GOVERNO ABANDONA OS PRODUTORES DE LEITE

O PCP acusa o Governo de, em vez de uma posição clara na defesa dos interesses nacionais e dos produtores de leite, tentar tirar partido das dificuldades de milhares de produtores, distribuindo subsídios para os retirar da produção, acabando com a produção em vastas zonas, como é o caso do Planalto Mirandês e da Guarda.

O PCP não pode deixar de lamentar, a atitude de resignação deste Governo dando por adquirido o abandono do sector leiteiro por parte de mais 3000 produtores. Isto num país que há cerca de 15 anos tinha mais de 80 mil produtores e hoje tem menos de 11000, sendo que só no último ano desapareceram cerca de 1000.

E se é verdade que se produz tanto leite como há dez anos, também é indesmentível que o mundo rural está hoje mais desumanizado e os campos estão mais ao abandono, pasto quantas vezes dos incêndios como aqueles que têm assolado o País nos últimos dias.

PCP RECLAMA MEDIDAS
 
Face a esta situação, o PCP desafia o Governo a assumir, no próximo Conselho Agrícola (extraordinário) da União Europeia, uma posição clara e firme de defesa do sector leiteiro nacional. No respeito, aliás, pela “Resolução 63/09 de 4 de Agosto”, proposta pelo PCP, e aprovada por unanimidade há poucas semanas, na Assembleia da República e que consagra várias medidas imediatas de apoio à produção nacional de leite.

Desde logo, o Governo Português deve defender a manutenção das quotas nacionais para além de 2015 e não apenas a sua suspensão, situação que nada resolveria e nem serviria para adiar os problemas uma vez que eles estão já a fazer-se sentir.

O PCP defende, designadamente, a instituição, no quadro das ajudas “minimis”, de uma compensação até 5 cêntimos por litro para as explorações agrícolas familiares até 100 vacas em produção, enquanto durar a presente baixa de preços à Produção.

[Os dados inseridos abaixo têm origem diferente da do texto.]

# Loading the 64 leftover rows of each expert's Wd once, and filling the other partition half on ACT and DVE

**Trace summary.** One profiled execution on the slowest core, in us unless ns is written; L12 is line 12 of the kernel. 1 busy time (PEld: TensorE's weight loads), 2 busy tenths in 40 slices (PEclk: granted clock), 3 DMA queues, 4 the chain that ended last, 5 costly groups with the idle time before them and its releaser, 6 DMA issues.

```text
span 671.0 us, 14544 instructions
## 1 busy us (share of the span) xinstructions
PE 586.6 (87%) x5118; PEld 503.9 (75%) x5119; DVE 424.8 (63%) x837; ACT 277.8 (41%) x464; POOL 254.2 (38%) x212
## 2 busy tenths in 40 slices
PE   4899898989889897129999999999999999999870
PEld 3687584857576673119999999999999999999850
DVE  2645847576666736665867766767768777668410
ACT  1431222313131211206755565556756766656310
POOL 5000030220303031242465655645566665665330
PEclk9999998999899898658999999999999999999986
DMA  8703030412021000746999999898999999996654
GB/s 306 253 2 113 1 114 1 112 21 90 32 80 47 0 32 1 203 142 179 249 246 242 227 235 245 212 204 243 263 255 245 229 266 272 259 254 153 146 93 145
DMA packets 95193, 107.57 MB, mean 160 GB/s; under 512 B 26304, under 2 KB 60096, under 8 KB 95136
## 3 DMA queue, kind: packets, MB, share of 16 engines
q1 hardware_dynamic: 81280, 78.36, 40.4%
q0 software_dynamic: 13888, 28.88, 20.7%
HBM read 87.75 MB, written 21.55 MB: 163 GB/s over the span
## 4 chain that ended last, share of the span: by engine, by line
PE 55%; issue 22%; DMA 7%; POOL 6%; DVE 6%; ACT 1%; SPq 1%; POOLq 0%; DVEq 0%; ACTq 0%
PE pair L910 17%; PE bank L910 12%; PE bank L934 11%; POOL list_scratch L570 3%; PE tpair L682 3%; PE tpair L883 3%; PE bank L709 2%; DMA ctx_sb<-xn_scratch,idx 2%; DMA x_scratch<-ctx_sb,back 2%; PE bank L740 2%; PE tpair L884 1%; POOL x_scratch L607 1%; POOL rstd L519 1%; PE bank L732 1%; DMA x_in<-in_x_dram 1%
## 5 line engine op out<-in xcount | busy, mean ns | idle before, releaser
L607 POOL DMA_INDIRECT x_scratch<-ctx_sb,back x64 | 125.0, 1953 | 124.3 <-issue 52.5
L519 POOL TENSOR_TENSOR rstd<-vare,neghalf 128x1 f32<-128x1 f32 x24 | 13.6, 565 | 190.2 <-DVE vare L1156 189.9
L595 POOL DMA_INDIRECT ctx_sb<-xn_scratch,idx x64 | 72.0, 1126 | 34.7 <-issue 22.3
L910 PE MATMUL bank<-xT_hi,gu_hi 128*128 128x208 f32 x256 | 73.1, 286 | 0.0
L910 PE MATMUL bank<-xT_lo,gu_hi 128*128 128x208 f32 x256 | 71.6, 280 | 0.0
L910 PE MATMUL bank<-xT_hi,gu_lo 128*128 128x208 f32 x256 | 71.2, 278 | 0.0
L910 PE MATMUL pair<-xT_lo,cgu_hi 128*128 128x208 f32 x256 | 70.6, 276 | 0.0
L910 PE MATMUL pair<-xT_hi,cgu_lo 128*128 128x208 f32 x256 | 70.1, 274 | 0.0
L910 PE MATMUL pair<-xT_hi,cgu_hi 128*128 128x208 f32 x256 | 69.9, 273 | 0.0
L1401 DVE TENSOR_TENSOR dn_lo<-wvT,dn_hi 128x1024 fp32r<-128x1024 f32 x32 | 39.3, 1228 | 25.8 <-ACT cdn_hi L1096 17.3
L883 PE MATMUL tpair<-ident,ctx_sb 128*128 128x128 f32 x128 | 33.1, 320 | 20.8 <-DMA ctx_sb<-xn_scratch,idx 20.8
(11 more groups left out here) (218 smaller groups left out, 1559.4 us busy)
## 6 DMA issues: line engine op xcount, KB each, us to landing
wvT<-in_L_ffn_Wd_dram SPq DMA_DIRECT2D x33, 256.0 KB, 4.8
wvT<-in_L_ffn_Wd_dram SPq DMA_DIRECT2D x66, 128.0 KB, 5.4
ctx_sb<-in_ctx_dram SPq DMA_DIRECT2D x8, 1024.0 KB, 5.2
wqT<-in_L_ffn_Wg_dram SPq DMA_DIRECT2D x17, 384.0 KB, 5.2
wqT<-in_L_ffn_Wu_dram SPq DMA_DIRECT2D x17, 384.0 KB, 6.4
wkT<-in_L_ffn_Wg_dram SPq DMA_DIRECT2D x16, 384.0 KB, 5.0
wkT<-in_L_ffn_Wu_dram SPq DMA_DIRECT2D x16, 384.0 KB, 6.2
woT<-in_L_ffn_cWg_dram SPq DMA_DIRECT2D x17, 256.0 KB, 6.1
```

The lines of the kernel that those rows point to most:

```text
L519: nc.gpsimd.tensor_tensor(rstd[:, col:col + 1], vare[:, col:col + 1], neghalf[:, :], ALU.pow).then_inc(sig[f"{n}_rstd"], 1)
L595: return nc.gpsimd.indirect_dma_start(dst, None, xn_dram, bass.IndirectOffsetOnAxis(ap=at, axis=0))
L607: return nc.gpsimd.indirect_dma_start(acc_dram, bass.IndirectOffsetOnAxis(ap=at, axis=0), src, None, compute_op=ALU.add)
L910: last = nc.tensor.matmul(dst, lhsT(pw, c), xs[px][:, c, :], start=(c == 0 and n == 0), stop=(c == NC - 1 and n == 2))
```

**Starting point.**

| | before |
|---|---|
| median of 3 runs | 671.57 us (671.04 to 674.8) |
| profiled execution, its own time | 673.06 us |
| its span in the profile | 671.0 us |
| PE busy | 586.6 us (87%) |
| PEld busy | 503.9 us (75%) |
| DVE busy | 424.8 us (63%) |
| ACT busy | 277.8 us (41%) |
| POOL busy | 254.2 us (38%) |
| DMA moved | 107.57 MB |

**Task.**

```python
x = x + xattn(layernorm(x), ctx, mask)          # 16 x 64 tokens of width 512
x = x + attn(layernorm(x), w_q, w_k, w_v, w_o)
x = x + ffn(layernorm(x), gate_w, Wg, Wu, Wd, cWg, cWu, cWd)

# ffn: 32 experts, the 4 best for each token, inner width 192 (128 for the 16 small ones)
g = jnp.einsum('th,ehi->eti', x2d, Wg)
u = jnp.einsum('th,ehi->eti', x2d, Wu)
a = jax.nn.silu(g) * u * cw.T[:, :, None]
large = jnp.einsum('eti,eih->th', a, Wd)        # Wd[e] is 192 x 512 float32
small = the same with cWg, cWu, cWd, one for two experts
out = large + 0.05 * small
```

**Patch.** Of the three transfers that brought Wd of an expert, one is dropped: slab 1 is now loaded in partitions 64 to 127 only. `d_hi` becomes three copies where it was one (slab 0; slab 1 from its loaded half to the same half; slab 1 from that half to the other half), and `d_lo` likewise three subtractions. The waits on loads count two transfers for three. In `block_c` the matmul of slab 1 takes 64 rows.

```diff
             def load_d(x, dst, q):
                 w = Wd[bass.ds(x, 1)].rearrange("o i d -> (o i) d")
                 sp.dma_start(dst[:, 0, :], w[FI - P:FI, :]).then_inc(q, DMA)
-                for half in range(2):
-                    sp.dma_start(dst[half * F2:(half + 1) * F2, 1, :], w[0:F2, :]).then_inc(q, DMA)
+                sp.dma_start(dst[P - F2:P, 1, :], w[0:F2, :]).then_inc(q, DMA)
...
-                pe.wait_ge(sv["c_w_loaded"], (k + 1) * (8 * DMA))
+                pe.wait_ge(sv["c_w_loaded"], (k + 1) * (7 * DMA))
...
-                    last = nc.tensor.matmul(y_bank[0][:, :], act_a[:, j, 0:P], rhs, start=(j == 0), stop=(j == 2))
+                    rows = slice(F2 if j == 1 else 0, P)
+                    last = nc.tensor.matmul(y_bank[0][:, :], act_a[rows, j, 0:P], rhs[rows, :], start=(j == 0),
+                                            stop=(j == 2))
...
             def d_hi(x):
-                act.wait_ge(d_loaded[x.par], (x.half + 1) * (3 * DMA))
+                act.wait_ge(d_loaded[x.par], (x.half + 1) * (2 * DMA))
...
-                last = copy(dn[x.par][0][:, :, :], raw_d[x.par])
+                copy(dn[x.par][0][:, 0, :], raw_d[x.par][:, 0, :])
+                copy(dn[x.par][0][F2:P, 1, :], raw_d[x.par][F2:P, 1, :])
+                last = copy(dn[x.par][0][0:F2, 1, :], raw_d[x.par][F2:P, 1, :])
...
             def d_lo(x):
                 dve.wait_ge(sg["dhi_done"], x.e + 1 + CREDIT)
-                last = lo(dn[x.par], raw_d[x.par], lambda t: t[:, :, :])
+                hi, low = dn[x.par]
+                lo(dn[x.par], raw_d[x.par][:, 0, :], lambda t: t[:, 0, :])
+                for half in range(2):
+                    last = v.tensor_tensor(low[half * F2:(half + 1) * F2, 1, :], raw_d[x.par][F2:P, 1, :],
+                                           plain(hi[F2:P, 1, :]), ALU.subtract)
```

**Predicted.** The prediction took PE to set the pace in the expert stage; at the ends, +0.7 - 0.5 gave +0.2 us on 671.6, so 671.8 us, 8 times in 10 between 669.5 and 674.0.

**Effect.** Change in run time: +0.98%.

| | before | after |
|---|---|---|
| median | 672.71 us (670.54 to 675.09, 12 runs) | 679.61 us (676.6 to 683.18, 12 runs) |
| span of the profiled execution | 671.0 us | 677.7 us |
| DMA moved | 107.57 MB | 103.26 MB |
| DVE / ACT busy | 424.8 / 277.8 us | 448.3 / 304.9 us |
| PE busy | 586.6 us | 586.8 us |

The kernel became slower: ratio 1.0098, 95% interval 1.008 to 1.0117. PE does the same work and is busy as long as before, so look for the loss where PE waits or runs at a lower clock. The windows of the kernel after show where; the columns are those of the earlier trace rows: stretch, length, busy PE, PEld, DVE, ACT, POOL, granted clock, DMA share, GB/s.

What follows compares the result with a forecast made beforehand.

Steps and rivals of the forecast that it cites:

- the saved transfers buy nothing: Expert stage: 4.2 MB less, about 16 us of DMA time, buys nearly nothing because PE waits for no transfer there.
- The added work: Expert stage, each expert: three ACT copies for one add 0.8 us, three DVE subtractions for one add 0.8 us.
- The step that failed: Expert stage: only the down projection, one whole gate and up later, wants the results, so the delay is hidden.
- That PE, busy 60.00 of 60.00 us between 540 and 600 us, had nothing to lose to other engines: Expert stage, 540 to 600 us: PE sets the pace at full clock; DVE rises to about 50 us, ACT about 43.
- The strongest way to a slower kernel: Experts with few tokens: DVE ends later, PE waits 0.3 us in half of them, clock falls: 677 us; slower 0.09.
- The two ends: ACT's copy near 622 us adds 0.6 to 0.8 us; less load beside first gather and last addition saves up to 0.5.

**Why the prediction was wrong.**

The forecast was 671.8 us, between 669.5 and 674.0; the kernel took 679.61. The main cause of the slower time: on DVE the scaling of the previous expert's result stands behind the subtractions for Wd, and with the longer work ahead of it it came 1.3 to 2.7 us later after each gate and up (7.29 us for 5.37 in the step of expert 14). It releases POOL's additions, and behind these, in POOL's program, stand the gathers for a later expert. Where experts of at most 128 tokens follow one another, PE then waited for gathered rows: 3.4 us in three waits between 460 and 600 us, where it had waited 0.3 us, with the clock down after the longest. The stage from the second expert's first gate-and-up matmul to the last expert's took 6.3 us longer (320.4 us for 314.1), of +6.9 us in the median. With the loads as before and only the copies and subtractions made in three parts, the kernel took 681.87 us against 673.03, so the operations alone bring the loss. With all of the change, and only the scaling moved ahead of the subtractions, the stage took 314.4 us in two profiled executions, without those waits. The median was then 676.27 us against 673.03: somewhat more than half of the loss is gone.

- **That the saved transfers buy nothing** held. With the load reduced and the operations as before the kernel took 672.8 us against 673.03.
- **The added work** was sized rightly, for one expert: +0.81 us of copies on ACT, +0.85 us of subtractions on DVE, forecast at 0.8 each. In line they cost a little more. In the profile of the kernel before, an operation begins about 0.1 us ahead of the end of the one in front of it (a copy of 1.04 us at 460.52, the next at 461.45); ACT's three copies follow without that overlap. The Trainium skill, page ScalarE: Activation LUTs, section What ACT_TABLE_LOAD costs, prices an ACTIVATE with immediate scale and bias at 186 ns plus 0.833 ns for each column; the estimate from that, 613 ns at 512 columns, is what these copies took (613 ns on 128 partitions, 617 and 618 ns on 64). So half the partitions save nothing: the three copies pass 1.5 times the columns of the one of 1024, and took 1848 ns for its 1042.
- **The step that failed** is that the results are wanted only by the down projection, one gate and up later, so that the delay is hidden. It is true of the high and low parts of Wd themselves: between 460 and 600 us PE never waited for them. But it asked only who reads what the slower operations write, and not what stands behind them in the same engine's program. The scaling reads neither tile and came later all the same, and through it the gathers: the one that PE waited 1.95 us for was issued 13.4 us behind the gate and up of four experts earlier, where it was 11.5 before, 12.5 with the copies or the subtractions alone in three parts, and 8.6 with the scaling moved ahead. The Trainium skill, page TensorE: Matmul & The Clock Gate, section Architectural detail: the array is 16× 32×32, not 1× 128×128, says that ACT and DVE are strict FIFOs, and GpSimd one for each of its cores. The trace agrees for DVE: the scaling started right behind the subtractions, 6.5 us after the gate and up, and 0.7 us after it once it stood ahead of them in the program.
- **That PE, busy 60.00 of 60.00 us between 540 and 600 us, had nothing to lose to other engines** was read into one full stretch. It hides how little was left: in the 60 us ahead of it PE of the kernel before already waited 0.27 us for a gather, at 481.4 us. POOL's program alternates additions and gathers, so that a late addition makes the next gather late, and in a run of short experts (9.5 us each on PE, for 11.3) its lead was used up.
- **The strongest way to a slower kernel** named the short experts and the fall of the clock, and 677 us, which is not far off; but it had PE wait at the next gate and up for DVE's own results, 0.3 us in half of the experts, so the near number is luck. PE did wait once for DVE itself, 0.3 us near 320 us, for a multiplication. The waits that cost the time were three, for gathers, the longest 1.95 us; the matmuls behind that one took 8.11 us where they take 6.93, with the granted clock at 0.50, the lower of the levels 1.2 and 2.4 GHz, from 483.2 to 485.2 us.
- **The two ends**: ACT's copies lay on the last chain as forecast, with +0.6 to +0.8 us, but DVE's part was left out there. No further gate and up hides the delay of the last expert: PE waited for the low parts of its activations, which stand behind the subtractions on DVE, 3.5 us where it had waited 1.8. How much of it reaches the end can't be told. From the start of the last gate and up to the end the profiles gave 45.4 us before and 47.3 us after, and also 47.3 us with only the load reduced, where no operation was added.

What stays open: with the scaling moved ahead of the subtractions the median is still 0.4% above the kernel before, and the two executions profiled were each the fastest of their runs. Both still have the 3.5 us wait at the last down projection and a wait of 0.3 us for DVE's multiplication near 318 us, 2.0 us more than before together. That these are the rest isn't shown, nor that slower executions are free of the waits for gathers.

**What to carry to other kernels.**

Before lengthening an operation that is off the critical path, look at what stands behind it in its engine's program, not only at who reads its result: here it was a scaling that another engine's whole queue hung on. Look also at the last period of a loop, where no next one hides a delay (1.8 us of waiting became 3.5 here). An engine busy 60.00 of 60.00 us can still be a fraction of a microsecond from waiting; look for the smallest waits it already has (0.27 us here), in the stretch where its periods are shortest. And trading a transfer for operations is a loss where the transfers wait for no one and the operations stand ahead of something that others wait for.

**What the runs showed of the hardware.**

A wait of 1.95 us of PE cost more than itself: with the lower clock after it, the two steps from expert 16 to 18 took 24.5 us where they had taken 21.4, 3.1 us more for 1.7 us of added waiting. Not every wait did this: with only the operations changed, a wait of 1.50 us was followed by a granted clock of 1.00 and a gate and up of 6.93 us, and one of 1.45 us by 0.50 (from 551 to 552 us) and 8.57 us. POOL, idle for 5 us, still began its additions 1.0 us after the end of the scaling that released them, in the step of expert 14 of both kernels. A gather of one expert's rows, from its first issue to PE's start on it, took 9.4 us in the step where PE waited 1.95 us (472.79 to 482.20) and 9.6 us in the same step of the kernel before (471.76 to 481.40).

A não ser assim, o Governo PS ficará ligado a uma das mais negras páginas da agricultura nacional e deverá ser responsabilizado por isso.

Para o PCP, a questão central é criar condições para que os actuais produtores se mantenham em actividade e a estratégia para a agricultura nacional só pode ter como objectivo assegurar, num quadro de sustentabilidade e diversidade produtiva, o máximo de agricultores e de produção agro-alimentar em todo o território nacional, visando a segurança e soberania alimentares dos Portugueses. Pois para o PCP, a defesa dos interesses dos agricultores em geral e dos produtores de leite em particular, é parte integrante da defesa do tecido produtivo nacional e de uma política orientada para a superação da grave crise com que o país se debate.

O País não compreende e o povo português não perdoará que passemos de uma nação produtora de leite para uma situação de absoluta dependência face ao exterior.